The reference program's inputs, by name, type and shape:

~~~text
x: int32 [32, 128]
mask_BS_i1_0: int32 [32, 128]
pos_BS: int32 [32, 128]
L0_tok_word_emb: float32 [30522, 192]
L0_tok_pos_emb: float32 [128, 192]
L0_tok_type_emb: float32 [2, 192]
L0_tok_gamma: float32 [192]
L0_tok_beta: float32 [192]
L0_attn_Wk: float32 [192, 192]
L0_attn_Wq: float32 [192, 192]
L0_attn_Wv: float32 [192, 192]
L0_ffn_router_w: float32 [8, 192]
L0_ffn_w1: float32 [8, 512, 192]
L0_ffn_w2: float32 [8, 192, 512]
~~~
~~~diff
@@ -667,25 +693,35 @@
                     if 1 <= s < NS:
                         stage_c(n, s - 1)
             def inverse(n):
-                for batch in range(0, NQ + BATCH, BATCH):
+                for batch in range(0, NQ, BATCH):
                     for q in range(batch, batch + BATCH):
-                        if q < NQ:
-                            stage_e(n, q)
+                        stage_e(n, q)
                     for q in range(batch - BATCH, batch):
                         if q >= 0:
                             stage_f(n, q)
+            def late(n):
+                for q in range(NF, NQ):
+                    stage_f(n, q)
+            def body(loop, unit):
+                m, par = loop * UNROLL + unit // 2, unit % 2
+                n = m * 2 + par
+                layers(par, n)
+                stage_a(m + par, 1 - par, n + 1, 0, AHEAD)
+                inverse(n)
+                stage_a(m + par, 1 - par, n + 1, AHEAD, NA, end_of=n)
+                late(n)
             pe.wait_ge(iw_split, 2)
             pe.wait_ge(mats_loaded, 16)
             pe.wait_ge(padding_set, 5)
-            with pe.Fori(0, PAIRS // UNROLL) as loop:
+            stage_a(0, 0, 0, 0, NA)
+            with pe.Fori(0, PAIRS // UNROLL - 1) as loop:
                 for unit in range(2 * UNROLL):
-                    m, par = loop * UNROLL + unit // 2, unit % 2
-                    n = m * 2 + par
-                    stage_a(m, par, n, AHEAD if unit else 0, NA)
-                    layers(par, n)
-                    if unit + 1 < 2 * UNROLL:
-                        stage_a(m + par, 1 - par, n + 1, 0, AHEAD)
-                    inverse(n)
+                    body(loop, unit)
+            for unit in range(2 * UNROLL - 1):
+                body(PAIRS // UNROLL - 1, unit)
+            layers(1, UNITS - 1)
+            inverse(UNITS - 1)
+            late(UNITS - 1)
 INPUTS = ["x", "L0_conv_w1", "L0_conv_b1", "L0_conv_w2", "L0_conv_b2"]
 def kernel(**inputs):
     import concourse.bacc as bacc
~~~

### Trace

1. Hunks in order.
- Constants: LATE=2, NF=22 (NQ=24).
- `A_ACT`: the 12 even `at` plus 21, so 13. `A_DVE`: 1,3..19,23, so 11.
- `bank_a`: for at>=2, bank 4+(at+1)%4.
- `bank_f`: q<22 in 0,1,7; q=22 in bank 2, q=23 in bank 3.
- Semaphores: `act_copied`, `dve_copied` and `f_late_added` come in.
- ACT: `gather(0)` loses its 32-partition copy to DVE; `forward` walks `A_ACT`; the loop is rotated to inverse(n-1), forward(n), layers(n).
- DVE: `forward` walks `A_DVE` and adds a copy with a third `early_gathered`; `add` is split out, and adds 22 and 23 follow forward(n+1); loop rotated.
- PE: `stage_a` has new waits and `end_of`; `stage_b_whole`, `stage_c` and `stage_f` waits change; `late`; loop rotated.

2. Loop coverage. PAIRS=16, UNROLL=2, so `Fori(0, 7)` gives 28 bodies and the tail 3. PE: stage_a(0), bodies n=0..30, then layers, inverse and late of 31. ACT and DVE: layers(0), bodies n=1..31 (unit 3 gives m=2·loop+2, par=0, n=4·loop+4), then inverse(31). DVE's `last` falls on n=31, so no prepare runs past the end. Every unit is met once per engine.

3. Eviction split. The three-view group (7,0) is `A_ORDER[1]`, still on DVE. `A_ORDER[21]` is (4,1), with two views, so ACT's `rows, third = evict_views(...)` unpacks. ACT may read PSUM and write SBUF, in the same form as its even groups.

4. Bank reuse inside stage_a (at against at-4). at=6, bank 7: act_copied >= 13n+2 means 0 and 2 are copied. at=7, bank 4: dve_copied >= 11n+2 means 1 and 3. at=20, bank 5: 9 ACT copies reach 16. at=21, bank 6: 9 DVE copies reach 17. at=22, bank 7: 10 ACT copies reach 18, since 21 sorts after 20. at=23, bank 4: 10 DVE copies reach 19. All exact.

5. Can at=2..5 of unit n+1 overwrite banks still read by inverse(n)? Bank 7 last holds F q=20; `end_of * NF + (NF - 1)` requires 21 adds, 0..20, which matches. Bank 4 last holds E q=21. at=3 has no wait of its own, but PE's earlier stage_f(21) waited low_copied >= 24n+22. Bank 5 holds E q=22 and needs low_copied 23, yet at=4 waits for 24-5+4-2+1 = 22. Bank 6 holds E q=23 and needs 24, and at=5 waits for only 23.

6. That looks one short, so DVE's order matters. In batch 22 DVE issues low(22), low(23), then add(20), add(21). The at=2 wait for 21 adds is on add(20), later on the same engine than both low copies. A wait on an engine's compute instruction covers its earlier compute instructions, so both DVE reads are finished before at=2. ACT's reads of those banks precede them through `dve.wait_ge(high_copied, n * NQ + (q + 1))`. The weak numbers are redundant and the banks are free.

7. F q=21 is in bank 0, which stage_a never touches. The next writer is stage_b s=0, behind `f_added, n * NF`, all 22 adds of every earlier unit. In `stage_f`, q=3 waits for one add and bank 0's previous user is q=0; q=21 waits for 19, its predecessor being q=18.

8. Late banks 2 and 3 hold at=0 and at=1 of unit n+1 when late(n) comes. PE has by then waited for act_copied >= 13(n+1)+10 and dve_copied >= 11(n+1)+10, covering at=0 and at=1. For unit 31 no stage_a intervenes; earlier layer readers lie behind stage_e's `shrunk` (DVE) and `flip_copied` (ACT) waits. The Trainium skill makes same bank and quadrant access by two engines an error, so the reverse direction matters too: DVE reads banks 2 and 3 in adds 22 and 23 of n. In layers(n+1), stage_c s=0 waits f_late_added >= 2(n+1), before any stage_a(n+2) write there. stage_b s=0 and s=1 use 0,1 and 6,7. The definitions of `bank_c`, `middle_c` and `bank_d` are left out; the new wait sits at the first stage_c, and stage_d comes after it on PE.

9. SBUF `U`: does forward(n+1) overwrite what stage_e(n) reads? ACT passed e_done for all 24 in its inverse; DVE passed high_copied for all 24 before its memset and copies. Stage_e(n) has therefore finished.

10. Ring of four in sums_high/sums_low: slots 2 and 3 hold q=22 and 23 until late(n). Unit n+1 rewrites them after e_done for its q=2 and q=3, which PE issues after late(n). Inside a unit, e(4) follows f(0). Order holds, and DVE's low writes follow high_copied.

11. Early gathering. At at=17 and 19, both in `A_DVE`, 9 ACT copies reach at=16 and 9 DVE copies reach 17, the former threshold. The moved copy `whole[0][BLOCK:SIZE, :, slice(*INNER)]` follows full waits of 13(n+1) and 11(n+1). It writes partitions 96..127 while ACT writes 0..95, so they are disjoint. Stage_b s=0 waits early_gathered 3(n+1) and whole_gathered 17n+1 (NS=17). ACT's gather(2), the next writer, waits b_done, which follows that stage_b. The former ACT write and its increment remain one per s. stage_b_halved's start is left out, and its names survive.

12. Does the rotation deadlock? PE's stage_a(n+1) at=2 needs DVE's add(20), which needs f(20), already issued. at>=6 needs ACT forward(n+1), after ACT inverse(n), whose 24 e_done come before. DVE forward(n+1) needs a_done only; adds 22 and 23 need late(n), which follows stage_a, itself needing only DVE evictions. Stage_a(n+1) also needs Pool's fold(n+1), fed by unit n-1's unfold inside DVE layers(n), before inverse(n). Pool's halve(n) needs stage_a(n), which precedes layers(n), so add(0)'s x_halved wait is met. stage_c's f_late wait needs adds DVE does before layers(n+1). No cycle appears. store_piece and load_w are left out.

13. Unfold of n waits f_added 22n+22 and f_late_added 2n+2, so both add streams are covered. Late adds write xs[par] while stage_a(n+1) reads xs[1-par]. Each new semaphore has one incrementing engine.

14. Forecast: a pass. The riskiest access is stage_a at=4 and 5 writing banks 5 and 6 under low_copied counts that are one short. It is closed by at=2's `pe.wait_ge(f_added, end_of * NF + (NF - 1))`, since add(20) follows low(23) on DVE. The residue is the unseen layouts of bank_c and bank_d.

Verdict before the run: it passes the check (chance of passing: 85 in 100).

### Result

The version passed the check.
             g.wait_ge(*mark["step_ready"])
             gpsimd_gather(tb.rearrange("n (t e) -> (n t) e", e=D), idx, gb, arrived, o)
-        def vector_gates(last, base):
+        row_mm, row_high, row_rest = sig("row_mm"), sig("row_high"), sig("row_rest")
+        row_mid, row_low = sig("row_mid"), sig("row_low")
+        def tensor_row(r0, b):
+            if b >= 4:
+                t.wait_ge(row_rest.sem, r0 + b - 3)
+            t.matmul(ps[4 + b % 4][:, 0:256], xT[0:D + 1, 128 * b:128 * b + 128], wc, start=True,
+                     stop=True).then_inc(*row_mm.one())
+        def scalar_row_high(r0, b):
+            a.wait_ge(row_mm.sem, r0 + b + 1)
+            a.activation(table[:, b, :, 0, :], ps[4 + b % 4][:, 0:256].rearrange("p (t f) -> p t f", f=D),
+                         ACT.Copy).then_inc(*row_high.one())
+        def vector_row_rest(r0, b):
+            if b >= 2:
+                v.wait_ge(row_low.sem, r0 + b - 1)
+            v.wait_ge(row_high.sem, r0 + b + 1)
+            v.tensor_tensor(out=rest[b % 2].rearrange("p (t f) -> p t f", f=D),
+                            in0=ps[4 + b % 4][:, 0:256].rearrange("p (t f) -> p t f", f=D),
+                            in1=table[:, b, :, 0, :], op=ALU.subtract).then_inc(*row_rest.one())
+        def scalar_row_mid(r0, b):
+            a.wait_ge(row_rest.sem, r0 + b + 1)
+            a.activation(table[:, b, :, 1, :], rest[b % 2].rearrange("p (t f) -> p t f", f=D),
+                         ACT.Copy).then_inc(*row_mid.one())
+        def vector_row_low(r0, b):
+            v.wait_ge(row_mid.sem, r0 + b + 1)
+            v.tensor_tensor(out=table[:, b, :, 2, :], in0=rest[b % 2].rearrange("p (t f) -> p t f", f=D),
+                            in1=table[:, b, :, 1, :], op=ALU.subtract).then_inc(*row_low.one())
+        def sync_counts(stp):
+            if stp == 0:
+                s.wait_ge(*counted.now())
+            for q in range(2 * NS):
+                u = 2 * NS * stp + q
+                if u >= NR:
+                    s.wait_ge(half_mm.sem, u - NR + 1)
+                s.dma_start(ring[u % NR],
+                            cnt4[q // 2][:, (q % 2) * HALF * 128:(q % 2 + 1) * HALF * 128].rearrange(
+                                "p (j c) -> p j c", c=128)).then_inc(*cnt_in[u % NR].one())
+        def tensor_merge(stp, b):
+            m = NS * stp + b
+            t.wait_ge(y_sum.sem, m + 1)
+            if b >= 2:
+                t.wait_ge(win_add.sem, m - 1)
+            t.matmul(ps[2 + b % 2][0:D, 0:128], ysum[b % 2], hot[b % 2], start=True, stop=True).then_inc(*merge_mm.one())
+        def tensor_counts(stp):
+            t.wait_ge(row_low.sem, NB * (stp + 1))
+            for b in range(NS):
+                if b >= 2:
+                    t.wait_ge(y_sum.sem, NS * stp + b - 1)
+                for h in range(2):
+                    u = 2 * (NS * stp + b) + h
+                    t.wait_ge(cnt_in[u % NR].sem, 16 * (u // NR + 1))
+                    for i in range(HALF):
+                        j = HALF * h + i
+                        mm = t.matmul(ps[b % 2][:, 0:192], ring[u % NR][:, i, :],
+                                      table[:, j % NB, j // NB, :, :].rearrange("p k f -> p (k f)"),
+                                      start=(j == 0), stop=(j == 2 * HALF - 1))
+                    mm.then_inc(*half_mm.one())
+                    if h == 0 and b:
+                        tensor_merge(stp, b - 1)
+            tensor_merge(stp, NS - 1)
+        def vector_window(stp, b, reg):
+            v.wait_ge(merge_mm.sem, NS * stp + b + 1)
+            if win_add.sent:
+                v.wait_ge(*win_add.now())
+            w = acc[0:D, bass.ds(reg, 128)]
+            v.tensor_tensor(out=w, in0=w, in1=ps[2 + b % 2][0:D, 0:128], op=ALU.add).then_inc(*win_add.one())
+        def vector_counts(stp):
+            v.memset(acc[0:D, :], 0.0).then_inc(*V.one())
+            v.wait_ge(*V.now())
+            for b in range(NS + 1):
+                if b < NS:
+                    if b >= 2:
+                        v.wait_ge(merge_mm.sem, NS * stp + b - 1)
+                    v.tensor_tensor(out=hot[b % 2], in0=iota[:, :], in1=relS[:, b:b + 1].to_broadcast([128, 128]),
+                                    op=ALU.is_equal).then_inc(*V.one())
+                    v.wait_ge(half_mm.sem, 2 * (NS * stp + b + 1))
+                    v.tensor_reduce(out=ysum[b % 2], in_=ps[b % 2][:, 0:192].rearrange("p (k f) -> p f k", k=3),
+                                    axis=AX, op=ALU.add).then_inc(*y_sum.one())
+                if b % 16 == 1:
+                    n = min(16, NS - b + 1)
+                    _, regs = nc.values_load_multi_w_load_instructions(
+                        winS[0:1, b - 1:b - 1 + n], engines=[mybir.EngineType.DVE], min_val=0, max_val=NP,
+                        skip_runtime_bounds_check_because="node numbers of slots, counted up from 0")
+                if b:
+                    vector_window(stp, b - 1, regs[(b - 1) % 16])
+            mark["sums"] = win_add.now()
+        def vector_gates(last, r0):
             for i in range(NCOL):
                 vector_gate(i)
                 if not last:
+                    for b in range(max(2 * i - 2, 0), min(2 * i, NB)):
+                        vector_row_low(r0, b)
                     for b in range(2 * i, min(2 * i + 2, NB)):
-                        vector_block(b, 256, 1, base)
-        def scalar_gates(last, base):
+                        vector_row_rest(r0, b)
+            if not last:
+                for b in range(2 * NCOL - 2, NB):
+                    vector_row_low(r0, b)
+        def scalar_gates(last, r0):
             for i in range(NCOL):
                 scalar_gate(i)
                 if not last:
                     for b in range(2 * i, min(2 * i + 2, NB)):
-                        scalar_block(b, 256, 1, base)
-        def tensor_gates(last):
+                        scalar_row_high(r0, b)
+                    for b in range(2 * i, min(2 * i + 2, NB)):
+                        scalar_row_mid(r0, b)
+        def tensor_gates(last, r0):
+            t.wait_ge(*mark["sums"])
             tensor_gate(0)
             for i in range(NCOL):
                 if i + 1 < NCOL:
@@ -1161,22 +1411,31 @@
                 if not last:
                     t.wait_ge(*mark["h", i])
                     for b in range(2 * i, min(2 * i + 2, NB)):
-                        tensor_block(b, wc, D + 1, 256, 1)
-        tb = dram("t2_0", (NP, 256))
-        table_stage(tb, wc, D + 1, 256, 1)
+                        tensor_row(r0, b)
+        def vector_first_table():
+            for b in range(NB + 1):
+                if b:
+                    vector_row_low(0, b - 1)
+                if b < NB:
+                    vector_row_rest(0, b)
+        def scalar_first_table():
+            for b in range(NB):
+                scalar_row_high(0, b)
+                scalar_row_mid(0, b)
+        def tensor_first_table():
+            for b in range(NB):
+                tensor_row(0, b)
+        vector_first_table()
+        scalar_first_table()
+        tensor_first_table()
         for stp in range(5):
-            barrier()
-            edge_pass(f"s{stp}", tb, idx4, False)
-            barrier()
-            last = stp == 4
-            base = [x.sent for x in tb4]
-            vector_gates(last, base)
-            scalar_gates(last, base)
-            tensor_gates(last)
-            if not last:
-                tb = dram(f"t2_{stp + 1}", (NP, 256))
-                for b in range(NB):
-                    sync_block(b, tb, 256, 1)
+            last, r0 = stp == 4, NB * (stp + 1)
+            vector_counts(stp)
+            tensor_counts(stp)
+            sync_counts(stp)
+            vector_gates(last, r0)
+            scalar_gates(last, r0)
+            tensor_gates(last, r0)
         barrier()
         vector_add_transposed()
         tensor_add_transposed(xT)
#####
▶ [EXERCISE AIM] Whenever the word "walks" shows up in a line of the entries, copy that line.

▶ [RESPONSE AREA]
- ACT: `gather(0)` loses its 32-partition copy to DVE; `forward` walks `A_ACT`; the loop is rotated to inverse(n-1), forward(n), layers(n).
- DVE: `forward` walks `A_DVE` and adds a copy with a third `early_gathered`; `add` is split out, and adds 22 and 23 follow forward(n+1); loop rotated.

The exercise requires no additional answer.